Enfin, Marie-Pierre Richer s'est intéressée à l'indemnisation des victimes de l'amiante. Les aides versées par le fonds d'indemnisation des victimes de l'amiante (Fiva) sont plus élevées que celles de la branche accidents du travail et maladies professionnelles (AT-MP), mais le Fiva souffre d'un taux de non-recours de 35 à 45 %.

Nous faisons de l'adoption du Placss un acte politique. C'est légitime, même si ce n'est pas l'esprit dans lequel il a été instauré. Espérons que, lors des prochains exercices, nous pourrons renouer avec cet esprit et que, dans l'immédiat, ce débat serve à obtenir quelques réponses du Gouvernement. (Applaudissements sur les travées des groupes UC et Les Républicains ; M. Marc Laménie applaudit également.)

M. Michel Canévet, en remplacement de M. Vincent Delahaye, rapporteur pour avis de la commission des finances .  - (Applaudissements sur des travées du groupe UC) Vincent Delahaye, rapporteur pour avis de la commission des finances, m'a demandé de vous exposer les raisons pour lesquelles il a proposé un avis défavorable sur ce texte.

D'abord, le calendrier a été fortement bouleversé en raison de la dissolution de l'Assemblée nationale.

Ensuite, ce texte témoigne de l'état catastrophique de la sécurité sociale : le déficit est anticipé à 18 milliards d'euros en 2024, 16 milliards en 2025.

Le solde légèrement positif des Asso est un résultat en trompe-l'oeil, puisqu'il intègre les résultats de la Cades, destinée à amortir la dette sociale. Sans la Cades, les comptes sont en déficit de 5,1 milliards d'euros. Le déficit total s'élève à 10,8 milliards d'euros.

Les crises sanitaire et inflationniste ne justifient pas une telle situation. En 2023, les dépenses liées au covid n'ont été que de 1 milliard d'euros et l'inflation a un effet haussier aussi sur les recettes.

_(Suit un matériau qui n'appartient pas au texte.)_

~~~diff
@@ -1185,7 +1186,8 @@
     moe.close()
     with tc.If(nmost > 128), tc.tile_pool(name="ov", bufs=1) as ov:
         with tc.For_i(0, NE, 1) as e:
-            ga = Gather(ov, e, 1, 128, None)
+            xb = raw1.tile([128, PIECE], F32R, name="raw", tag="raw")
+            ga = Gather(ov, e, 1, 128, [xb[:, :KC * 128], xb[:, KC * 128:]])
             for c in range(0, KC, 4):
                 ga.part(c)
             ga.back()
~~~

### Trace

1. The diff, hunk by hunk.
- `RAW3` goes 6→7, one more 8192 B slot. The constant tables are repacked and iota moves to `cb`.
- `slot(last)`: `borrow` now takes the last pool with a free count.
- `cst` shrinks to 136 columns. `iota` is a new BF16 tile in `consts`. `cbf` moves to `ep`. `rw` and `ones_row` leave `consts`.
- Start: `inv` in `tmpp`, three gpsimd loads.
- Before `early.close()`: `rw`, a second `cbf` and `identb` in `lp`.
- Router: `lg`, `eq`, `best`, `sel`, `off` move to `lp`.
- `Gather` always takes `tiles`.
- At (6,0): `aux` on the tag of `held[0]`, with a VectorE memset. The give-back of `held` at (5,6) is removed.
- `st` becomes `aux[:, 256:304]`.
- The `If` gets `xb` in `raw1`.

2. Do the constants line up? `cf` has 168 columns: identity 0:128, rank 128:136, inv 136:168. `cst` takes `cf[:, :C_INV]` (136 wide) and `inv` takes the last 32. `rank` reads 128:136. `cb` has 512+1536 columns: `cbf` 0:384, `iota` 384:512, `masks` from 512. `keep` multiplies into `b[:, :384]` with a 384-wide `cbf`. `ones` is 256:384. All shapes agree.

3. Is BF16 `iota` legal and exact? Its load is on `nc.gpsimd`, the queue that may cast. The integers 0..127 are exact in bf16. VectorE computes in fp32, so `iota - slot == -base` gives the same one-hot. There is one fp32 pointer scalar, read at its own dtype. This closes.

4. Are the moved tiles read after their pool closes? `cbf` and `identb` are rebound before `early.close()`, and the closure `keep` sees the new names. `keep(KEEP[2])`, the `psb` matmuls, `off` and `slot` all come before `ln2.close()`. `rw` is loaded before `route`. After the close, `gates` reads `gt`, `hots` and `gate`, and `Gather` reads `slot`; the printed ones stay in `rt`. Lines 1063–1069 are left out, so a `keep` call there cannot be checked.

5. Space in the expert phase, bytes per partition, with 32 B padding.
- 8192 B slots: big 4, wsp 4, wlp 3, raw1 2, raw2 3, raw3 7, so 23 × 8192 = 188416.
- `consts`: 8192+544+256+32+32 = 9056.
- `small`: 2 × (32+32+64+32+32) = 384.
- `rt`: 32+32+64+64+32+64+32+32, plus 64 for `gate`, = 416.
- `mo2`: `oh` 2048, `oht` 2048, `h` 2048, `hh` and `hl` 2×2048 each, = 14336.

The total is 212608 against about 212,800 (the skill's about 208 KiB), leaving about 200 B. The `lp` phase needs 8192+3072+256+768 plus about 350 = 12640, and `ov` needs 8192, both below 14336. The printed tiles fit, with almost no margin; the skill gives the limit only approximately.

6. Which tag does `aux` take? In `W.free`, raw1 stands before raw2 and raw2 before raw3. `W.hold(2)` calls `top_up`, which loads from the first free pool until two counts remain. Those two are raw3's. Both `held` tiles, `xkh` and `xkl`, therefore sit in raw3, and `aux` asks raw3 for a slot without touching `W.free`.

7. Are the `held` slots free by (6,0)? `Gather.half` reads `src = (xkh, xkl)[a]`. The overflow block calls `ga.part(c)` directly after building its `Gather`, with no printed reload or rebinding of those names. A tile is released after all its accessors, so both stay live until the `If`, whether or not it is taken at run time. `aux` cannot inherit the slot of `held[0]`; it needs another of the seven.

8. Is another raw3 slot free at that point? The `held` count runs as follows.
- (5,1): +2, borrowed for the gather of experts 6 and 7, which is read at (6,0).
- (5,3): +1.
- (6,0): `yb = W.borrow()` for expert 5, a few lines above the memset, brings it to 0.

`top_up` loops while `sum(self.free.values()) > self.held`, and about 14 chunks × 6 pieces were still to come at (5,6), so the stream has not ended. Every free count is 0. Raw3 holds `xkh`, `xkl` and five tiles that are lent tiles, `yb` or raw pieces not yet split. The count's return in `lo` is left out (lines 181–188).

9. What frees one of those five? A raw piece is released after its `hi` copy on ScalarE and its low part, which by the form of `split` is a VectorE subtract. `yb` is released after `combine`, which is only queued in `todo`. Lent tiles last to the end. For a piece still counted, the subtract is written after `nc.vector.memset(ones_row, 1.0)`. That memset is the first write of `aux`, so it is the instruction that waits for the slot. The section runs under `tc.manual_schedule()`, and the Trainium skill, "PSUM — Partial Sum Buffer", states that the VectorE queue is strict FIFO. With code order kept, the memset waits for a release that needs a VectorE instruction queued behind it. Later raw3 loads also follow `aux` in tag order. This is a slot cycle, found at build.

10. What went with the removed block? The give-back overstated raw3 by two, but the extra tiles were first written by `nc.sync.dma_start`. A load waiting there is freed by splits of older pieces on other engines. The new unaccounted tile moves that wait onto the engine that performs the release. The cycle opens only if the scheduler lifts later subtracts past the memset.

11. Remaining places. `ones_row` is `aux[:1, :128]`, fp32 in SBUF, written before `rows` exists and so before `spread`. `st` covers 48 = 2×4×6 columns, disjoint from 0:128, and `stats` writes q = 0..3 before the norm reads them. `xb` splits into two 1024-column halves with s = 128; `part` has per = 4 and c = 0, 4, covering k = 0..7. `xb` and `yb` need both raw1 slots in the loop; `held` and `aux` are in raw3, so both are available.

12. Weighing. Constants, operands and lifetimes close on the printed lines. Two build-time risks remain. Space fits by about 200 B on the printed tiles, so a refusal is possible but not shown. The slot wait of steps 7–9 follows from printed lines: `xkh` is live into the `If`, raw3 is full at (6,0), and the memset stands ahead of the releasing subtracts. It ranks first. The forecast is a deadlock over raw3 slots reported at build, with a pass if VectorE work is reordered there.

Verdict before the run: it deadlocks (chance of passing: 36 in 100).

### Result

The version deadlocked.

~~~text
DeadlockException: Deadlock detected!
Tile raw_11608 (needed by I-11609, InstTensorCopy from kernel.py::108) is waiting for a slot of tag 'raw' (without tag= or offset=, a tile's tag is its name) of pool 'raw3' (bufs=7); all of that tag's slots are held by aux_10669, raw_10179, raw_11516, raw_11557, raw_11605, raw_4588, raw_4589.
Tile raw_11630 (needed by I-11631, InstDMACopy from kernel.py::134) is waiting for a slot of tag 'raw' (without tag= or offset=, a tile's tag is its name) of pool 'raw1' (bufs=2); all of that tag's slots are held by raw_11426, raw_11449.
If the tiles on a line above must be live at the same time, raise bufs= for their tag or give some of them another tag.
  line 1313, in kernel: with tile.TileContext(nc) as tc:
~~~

En réalité, les recettes ont été sous-estimées de 2,3 milliards d'euros. Les dépenses ont augmenté de 3,1 % - et même de 5 % si l'on exclut le covid. Les branches maladie et retraite sont particulièrement concernées. L'Ondam a été supérieur de 3,7 milliards d'euros aux prévisions. Mal ciblées, les dépenses de la branche maladie dérapent depuis 2019, l'Ondam augmentant chaque année de 5,4 %, au-dessus de l'inflation. Les déficits de la branche vieillesse augmentent chaque année et devraient atteindre 6,1 milliards d'euros en 2027. La Caisse nationale de retraite des agents des collectivités locales (CNRACL) contribue au déficit à hauteur de 2,5 milliards d'euros, après avoir été ponctionnée de plus de 100 milliards ces dernières années pour soutenir d'autres régimes.

L'explosion des déficits entraîne une forte hausse de la dette sociale. Elle est pour l'instant portée par la Cades, mais aucune dette supplémentaire ne pourra lui être transférée après 2025 en l'absence d'une nouvelle loi. Laquelle n'est pas souhaitable, puisqu'elle entérinerait la pérennité de la dette sociale.

Dépenses non maîtrisées, recettes plus faibles que prévu, endettement social sans précédent : c'est sur le fondement de ces constats inquiétants que la commission des finances nous invite à rejeter ce projet de loi. (Applaudissements sur les travées du groupe UC et sur des travées du groupe Les Républicains ; M. Marc Laménie applaudit également.)

M. Bernard Jomier .  - (Applaudissements sur les travées du groupe SER) Cette procédure d'approbation des comptes de la sécurité sociale marque un progrès indéniable pour le contrôle parlementaire.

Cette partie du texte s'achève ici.